The requested waiver, however, doesn’t apply beyond the “narrow” exception of the early-release movies. (A number of companies, including TiVo, have urged the FCC to allow the waiver, but only after significantly tightening up just how narrow the exception really is.) And supporters point out that without the SOC waiver that new service simply won’t be offered, harming everyone.
As the National Cable & Telecommunications Association (NCTA) put it in a letter to the FCC, “MPAA has sought waiver of the ban on SOC to permit [content providers] to provide consumers with more viewing options, which can only be made available if the ban on SOC is waived.” (emphasis added)
The implication of that statement is that the SOC waiver is a kind of technological requirement for early-release movies, which isn’t the case. What the NCTA means is that without the waiver, Hollywood won’t risk showing movies before DVD releases for fear that piracy will undermine the subsequent market for media.

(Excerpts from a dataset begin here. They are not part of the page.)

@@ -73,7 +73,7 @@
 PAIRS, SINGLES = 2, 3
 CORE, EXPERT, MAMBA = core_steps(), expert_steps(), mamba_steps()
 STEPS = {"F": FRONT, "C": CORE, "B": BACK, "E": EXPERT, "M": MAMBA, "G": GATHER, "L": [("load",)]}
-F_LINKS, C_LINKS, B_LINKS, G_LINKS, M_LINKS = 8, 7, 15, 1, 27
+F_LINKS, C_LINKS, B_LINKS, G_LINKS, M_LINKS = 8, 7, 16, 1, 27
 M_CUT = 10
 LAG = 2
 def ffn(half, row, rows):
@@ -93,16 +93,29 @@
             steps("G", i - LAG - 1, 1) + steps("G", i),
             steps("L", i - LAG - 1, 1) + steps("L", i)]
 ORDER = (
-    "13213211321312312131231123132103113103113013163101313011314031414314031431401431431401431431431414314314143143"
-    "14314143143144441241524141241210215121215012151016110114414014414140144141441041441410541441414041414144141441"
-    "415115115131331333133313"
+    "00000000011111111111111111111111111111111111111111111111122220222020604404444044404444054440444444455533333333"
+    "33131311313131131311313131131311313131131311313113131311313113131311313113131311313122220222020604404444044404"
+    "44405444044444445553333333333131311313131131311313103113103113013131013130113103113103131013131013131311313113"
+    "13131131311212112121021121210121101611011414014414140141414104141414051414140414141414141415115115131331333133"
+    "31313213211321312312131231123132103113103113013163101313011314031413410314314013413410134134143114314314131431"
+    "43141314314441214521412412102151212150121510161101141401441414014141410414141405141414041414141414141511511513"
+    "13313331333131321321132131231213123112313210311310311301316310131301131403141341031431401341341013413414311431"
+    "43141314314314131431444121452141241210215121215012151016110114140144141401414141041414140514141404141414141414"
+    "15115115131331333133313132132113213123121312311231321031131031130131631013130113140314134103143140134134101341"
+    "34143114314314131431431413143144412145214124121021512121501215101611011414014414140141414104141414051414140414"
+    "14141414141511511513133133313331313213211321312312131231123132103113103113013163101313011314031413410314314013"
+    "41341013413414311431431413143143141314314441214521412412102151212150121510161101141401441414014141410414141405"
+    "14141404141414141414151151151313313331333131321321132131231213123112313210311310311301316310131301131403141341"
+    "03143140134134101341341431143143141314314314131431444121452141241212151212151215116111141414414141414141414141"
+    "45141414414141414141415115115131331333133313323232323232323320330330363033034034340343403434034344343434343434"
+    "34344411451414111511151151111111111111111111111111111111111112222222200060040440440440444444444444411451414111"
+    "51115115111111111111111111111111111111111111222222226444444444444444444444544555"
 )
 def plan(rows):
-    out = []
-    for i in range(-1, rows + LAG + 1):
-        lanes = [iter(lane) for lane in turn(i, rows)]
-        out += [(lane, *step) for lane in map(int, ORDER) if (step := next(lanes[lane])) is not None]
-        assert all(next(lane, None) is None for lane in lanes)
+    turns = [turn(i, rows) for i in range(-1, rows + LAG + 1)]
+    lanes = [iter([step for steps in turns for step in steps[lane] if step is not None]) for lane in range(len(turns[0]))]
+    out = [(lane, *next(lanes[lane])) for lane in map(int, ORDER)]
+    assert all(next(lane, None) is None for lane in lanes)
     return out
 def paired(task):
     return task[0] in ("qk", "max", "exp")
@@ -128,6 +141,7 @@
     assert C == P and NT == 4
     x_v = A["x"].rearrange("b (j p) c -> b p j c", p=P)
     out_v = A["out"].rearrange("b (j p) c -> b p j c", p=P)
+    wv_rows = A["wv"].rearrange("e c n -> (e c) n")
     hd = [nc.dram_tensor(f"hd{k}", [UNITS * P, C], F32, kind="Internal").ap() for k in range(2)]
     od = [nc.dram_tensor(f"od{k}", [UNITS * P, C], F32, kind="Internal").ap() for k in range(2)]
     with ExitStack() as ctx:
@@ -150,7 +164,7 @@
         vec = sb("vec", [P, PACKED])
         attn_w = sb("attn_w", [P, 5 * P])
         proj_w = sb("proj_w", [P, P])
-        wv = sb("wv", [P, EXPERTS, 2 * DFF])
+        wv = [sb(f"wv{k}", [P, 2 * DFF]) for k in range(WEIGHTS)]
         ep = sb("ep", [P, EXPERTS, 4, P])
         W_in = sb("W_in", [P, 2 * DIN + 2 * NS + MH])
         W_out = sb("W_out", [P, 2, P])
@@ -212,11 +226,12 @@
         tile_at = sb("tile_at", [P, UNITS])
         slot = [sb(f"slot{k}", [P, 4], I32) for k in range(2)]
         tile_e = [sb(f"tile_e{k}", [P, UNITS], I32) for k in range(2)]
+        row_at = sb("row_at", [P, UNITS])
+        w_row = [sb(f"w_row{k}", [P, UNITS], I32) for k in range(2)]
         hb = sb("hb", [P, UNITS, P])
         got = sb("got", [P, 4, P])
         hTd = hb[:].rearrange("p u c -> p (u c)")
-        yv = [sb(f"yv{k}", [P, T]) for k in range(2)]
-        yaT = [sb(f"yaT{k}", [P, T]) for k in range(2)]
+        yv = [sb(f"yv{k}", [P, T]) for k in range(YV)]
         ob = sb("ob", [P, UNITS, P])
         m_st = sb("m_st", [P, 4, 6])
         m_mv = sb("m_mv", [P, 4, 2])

Well, maybe. But even absent rampant piracy, the likelihood is that DVD and other media purchases will continue to decline (see “Hollywood: We Have Met the Enemy”) and the studios will be forced into new (potentially more-profitable) on-demand and/or subscription models. Indeed, Warner Home video is already experimenting with early release video-on-demand for new movies even without a SOC waiver.
I share the public interests groups’ fears of a slippery slope. As I write in “The Laws of Disruption,” since the advent of the Gutenberg Press, content industries have demonstrated an uncanny consistency in lobbying and litigating against every new consumer technology that threatens their control over distribution and use, including several that have, ironically, saved them from extinction.
Consumers are understandably wary of promises from their content providers and the entertainment industry that a small inconvenience is needed in order to give consumers what they want. There’s something frankly irritating not so much in the argument but in the tone with which the NCTA is making its case (“sounds like a slam dunk to me, but surprisingly, some object” NCTA head Kyle McSlarrow writes. Come on!)
On the other hand, the SOC waiver, more narrowly defined, won’t take away any abilities or rights consumers have now. Though the analogy isn’t perfect, consumers who want to see HD broadcasts must buy HD television sets. The MPAA is arguing that it won’t offer pre-release movies if it can’t stop them from coming out an analog interface. (Technically, of course, they can come out that interface.)
Eventually, the 25 million analog-only TV sets left in the U.S. will be replaced anyway, and the “analog hole” will be plugged with more secure (though hardly bulletproof) digital technology. At that point the analogy is a little better: if you want the new service, you need to plug it into a port you will likely have and not one that you have but which isn’t permitted.
In the end, I’m with TiVo and Sony (both a content producer and a device manufacturer), who “now believes that under certain, very narrow, circumstances, SOC could bring benefits to consumers that on balance would outweigh any potential drawbacks.”
At the same time, I’d sure like to see Hollywood and its partners stop listening to consumers with such a tin ear. If they devoted even a fraction of the energy they put into trying to control the uncontrollable into experimenting with a holistic approach to offering access through all the channels—media, on-demand, virtual libraries, etc.—consumers are interested in, these fights could largely be avoided. Profits would be higher and more secure, and the pressure for piracy would be greatly diminished.
As Internet Research Group’s Peter Christy puts it, “The Internet is playing a fascinating role here by enabling experimentation. In the end the content owners are king, and their objective is maximum revenue capture from a menu of distribution alternatives. I think they are starting to know enough data not to act in way that will cost them money.”
I’m not quite that optimistic. But I hope he’s right.